BankUnited predominantly operates in Florida, although it does have commercial operations in New York. It's not your typical bank, either. In January BankUnited announced that it would be shutting down its mortgage loan origination business (which, to be fair, was already its smallest operating segment). BankUnited has pushed decisively into being a full-service bank dedicated to small businesses and other commercial entities. Eliminating non-core assets should help reduce expenses and keep it focused on its most profitable ventures.
Another key component to BankUnited's success is its geographic position in Florida and New York, two states that have relatively little to do with energy loans. Compared to its many regional peers, BankUnited is sitting pretty with no signs of loan stress caused by falling energy and commodity prices. This helps remove a big cloud of uncertainty for BankUnited that tends to cloud much of the banking industry.
BankUnited's fiscal 2015 results also tell the story of a bank whose conservative lending habits are translating into solid results. For the full-year, total deposits increased by $3.4 billion to $16.9 billion and new loans and leases grew by $4.7 billion. All the while, non-performing loans totaled just 0.37%, which was down 29 basis points from Q3 2015. Book value also improved by better than 3% year-over-year.
Currently paying out $0.84 annually, BankUnited is yielding a very respectable 2.4%. Yet Wall Street anticipates that its EPS could surpass $3.50 on an annual basis by 2019. If this were to happen, it's quite possible that BankUnited could work to double its dividend over the course of the next decade.
Lastly, I'd suggest income investors consider a somewhat controversial pick in the technology sector: HP (NYSE:HPQ).
If the name sounds familiar, it's because this is one component of the now split-up Hewlett-Packard, which began trading as two separate entities in October. The reason HP split into HP and Hewlett-Packard Enterprise (NYSE:HPE) was to help unlock shareholder value and allow each business to more easily focus on its strengths. Hewlett-Packard Enterprise offers the best growth prospects as an IT and cloud-services company, whereas HP contains HP's slower-growth personal-computing, printing, and web services operations.

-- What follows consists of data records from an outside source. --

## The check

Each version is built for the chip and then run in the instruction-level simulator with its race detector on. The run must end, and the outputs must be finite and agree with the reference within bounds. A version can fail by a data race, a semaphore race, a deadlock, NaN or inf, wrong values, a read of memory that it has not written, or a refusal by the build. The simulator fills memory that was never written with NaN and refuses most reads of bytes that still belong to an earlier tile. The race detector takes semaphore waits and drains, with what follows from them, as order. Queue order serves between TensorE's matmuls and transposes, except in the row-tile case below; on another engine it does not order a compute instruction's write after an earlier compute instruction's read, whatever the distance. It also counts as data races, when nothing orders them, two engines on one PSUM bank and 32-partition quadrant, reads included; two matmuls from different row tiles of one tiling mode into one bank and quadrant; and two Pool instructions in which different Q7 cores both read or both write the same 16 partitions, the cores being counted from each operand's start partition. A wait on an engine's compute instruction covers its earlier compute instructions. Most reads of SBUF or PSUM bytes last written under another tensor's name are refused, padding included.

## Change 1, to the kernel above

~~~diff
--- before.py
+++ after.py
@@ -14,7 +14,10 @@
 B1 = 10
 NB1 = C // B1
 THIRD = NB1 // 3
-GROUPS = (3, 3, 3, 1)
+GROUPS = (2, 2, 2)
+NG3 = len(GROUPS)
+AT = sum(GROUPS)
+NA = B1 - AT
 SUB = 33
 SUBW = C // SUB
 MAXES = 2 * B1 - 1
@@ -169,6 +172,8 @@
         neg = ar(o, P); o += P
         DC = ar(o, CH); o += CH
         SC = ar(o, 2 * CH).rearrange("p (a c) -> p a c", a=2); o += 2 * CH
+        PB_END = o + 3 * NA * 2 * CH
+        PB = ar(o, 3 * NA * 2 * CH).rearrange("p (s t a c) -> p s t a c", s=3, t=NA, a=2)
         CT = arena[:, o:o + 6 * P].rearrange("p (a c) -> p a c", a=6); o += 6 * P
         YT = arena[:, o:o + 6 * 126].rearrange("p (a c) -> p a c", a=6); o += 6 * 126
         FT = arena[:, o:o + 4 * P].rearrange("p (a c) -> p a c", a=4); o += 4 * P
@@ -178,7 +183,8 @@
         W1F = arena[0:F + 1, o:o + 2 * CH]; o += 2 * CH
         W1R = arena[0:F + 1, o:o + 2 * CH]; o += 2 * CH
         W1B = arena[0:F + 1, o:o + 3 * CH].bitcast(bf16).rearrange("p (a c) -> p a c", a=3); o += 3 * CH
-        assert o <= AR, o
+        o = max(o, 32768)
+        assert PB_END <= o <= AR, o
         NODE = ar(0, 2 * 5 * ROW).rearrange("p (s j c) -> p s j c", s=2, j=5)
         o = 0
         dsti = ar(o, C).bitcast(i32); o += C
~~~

On the surface, Hewlett-Packard Enterprise might seem like the better bet, being tied to enterprise data center and cloud growth. But there's a big reason why income investors could really benefit from buying and holding HP for an extended period of time. Even though enterprise PC service and printing service revenue is expected to slowly be squeezed as time moves on, HP keeps gaining market share in these categories. Improved market share could help improve pricing power, but more importantly could help cut marketing costs, ultimately leading to an increase in margins.
HP is also priced very attractively, at just seven times forward earnings, and is generating substantial cash flow, which can help fund its dividend payment. The company is paying out an aggressive $0.50 per year, which is good enough for a 4.3% yield, well ahead of the S&P 500's average yield. As PC revenue slowly fades and HP's margins improve, it could be a smart idea for the company to boost its shareholder return strategy by boosting its dividend. With around $1.60-plus expected in EPS annually for the foreseeable future, a move to a $1 annual dividend isn't out of the question in my mind.